◆ **Exercise requirements**
Write each of the records out again exactly.

◆ **Saved entries**

>>

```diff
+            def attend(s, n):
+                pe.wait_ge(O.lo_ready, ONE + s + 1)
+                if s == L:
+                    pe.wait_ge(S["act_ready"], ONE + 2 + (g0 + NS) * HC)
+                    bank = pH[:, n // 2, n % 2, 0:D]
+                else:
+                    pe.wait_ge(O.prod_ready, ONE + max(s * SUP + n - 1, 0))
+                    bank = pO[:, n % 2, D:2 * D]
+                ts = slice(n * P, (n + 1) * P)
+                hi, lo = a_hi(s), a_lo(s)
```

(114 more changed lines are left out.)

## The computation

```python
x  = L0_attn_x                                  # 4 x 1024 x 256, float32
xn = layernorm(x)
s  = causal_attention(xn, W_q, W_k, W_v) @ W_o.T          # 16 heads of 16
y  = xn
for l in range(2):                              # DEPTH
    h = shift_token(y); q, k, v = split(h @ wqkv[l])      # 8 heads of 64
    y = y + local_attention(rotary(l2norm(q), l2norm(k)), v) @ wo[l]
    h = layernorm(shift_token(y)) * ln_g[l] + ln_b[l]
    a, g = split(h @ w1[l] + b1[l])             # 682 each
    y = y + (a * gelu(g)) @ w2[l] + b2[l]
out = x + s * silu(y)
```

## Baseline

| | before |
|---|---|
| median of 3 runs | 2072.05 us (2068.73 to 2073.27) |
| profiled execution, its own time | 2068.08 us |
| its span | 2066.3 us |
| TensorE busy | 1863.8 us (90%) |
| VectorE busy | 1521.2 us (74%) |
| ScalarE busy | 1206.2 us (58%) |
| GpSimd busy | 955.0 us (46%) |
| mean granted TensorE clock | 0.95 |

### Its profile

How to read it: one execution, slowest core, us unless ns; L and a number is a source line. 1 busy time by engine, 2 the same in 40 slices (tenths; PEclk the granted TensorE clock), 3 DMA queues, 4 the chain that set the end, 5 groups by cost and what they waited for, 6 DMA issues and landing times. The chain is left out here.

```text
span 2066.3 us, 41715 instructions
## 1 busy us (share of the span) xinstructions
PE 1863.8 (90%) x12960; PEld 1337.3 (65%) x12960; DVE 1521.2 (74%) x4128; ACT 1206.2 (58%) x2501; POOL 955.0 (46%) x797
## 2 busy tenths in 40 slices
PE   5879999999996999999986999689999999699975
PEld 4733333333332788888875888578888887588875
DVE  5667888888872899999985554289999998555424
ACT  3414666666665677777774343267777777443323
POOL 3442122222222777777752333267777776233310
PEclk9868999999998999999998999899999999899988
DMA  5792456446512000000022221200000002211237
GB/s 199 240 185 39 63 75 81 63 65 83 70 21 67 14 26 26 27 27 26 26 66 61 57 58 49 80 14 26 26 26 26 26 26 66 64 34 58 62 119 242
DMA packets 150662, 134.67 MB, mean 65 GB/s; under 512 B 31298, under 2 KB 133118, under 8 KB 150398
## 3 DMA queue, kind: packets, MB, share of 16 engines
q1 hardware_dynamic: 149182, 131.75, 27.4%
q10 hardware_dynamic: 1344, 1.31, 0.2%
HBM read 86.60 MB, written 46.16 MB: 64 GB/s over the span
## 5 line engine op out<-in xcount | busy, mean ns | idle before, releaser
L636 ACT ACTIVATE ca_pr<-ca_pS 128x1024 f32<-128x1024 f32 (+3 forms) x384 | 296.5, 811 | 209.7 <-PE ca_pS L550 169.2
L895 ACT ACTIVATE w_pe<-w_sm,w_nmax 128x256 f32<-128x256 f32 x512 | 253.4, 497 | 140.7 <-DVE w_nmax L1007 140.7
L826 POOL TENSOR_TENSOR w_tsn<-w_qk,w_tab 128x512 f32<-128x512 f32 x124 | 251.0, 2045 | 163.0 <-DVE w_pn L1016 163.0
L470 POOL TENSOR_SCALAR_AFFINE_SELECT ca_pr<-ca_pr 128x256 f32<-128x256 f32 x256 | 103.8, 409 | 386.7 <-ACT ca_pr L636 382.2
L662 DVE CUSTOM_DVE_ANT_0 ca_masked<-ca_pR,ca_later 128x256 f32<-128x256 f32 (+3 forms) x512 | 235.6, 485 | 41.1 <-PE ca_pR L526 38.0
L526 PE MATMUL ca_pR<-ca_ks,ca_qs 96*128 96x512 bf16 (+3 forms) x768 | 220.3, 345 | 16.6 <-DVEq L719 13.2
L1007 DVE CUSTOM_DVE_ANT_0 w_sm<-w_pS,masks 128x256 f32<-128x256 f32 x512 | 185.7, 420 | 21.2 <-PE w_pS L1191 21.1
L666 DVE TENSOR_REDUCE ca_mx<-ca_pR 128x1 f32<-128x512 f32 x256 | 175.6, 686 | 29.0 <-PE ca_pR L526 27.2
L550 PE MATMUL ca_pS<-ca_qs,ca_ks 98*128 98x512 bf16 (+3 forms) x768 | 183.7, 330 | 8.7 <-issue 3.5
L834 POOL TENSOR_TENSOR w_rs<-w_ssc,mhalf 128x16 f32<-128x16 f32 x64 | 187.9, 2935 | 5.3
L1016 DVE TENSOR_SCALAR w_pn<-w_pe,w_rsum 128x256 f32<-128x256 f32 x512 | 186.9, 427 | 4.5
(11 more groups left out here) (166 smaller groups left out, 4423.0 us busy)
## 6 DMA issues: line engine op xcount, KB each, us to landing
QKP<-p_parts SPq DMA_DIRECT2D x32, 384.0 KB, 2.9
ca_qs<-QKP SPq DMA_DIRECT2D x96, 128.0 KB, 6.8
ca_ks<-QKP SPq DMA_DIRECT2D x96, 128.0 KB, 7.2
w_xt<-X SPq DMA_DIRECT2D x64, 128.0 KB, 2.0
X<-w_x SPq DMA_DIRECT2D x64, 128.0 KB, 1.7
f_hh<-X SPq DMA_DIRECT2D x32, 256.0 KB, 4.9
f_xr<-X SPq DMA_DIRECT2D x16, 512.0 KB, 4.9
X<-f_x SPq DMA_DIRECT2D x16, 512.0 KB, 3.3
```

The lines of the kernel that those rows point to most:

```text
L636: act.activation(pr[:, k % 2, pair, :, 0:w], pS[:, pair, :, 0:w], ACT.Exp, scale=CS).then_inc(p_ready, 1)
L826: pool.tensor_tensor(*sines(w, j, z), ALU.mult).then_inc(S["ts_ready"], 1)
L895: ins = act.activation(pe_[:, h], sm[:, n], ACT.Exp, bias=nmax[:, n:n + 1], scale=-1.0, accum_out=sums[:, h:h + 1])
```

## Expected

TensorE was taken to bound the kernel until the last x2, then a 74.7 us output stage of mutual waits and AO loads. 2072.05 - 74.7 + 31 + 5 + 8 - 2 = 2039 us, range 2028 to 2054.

<<

◆ **Exercise response**
```diff
+            def attend(s, n):
+                pe.wait_ge(O.lo_ready, ONE + s + 1)
+                if s == L:
+                    pe.wait_ge(S["act_ready"], ONE + 2 + (g0 + NS) * HC)
+                    bank = pH[:, n // 2, n % 2, 0:D]
+                else:
+                    pe.wait_ge(O.prod_ready, ONE + max(s * SUP + n - 1, 0))
+                    bank = pO[:, n % 2, D:2 * D]
+                ts = slice(n * P, (n + 1) * P)
+                hi, lo = a_hi(s), a_lo(s)
```

(114 more changed lines are left out.)

## The computation

```python
x  = L0_attn_x                                  # 4 x 1024 x 256, float32
xn = layernorm(x)
s  = causal_attention(xn, W_q, W_k, W_v) @ W_o.T          # 16 heads of 16
y  = xn
for l in range(2):                              # DEPTH
    h = shift_token(y); q, k, v = split(h @ wqkv[l])      # 8 heads of 64
    y = y + local_attention(rotary(l2norm(q), l2norm(k)), v) @ wo[l]
    h = layernorm(shift_token(y)) * ln_g[l] + ln_b[l]
    a, g = split(h @ w1[l] + b1[l])             # 682 each
    y = y + (a * gelu(g)) @ w2[l] + b2[l]
out = x + s * silu(y)
```

## Baseline

| | before |
|---|---|
| median of 3 runs | 2072.05 us (2068.73 to 2073.27) |
| profiled execution, its own time | 2068.08 us |
| its span | 2066.3 us |
| TensorE busy | 1863.8 us (90%) |
| VectorE busy | 1521.2 us (74%) |
| ScalarE busy | 1206.2 us (58%) |
| GpSimd busy | 955.0 us (46%) |
| mean granted TensorE clock | 0.95 |

### Its profile

How to read it: one execution, slowest core, us unless ns; L and a number is a source line. 1 busy time by engine, 2 the same in 40 slices (tenths; PEclk the granted TensorE clock), 3 DMA queues, 4 the chain that set the end, 5 groups by cost and what they waited for, 6 DMA issues and landing times. The chain is left out here.

```text
span 2066.3 us, 41715 instructions
## 1 busy us (share of the span) xinstructions
PE 1863.8 (90%) x12960; PEld 1337.3 (65%) x12960; DVE 1521.2 (74%) x4128; ACT 1206.2 (58%) x2501; POOL 955.0 (46%) x797
## 2 busy tenths in 40 slices
PE   5879999999996999999986999689999999699975
PEld 4733333333332788888875888578888887588875
DVE  5667888888872899999985554289999998555424
ACT  3414666666665677777774343267777777443323
POOL 3442122222222777777752333267777776233310
PEclk9868999999998999999998999899999999899988
DMA  5792456446512000000022221200000002211237
GB/s 199 240 185 39 63 75 81 63 65 83 70 21 67 14 26 26 27 27 26 26 66 61 57 58 49 80 14 26 26 26 26 26 26 66 64 34 58 62 119 242
DMA packets 150662, 134.67 MB, mean 65 GB/s; under 512 B 31298, under 2 KB 133118, under 8 KB 150398
## 3 DMA queue, kind: packets, MB, share of 16 engines
q1 hardware_dynamic: 149182, 131.75, 27.4%
q10 hardware_dynamic: 1344, 1.31, 0.2%
HBM read 86.60 MB, written 46.16 MB: 64 GB/s over the span
## 5 line engine op out<-in xcount | busy, mean ns | idle before, releaser
L636 ACT ACTIVATE ca_pr<-ca_pS 128x1024 f32<-128x1024 f32 (+3 forms) x384 | 296.5, 811 | 209.7 <-PE ca_pS L550 169.2
L895 ACT ACTIVATE w_pe<-w_sm,w_nmax 128x256 f32<-128x256 f32 x512 | 253.4, 497 | 140.7 <-DVE w_nmax L1007 140.7
L826 POOL TENSOR_TENSOR w_tsn<-w_qk,w_tab 128x512 f32<-128x512 f32 x124 | 251.0, 2045 | 163.0 <-DVE w_pn L1016 163.0
L470 POOL TENSOR_SCALAR_AFFINE_SELECT ca_pr<-ca_pr 128x256 f32<-128x256 f32 x256 | 103.8, 409 | 386.7 <-ACT ca_pr L636 382.2
L662 DVE CUSTOM_DVE_ANT_0 ca_masked<-ca_pR,ca_later 128x256 f32<-128x256 f32 (+3 forms) x512 | 235.6, 485 | 41.1 <-PE ca_pR L526 38.0
L526 PE MATMUL ca_pR<-ca_ks,ca_qs 96*128 96x512 bf16 (+3 forms) x768 | 220.3, 345 | 16.6 <-DVEq L719 13.2
L1007 DVE CUSTOM_DVE_ANT_0 w_sm<-w_pS,masks 128x256 f32<-128x256 f32 x512 | 185.7, 420 | 21.2 <-PE w_pS L1191 21.1
L666 DVE TENSOR_REDUCE ca_mx<-ca_pR 128x1 f32<-128x512 f32 x256 | 175.6, 686 | 29.0 <-PE ca_pR L526 27.2
L550 PE MATMUL ca_pS<-ca_qs,ca_ks 98*128 98x512 bf16 (+3 forms) x768 | 183.7, 330 | 8.7 <-issue 3.5
L834 POOL TENSOR_TENSOR w_rs<-w_ssc,mhalf 128x16 f32<-128x16 f32 x64 | 187.9, 2935 | 5.3
L1016 DVE TENSOR_SCALAR w_pn<-w_pe,w_rsum 128x256 f32<-128x256 f32 x512 | 186.9, 427 | 4.5
(11 more groups left out here) (166 smaller groups left out, 4423.0 us busy)
## 6 DMA issues: line engine op xcount, KB each, us to landing
QKP<-p_parts SPq DMA_DIRECT2D x32, 384.0 KB, 2.9
ca_qs<-QKP SPq DMA_DIRECT2D x96, 128.0 KB, 6.8
ca_ks<-QKP SPq DMA_DIRECT2D x96, 128.0 KB, 7.2
w_xt<-X SPq DMA_DIRECT2D x64, 128.0 KB, 2.0
X<-w_x SPq DMA_DIRECT2D x64, 128.0 KB, 1.7
f_hh<-X SPq DMA_DIRECT2D x32, 256.0 KB, 4.9
f_xr<-X SPq DMA_DIRECT2D x16, 512.0 KB, 4.9
X<-f_x SPq DMA_DIRECT2D x16, 512.0 KB, 3.3
```

The lines of the kernel that those rows point to most:

```text
L636: act.activation(pr[:, k % 2, pair, :, 0:w], pS[:, pair, :, 0:w], ACT.Exp, scale=CS).then_inc(p_ready, 1)
L826: pool.tensor_tensor(*sines(w, j, z), ALU.mult).then_inc(S["ts_ready"], 1)
L895: ins = act.activation(pe_[:, h], sm[:, n], ACT.Exp, bias=nmax[:, n:n + 1], scale=-1.0, accum_out=sums[:, h:h + 1])
```

## Expected

TensorE was taken to bound the kernel until the last x2, then a 74.7 us output stage of mutual waits and AO loads. 2072.05 - 74.7 + 31 + 5 + 8 - 2 = 2039 us, range 2028 to 2054.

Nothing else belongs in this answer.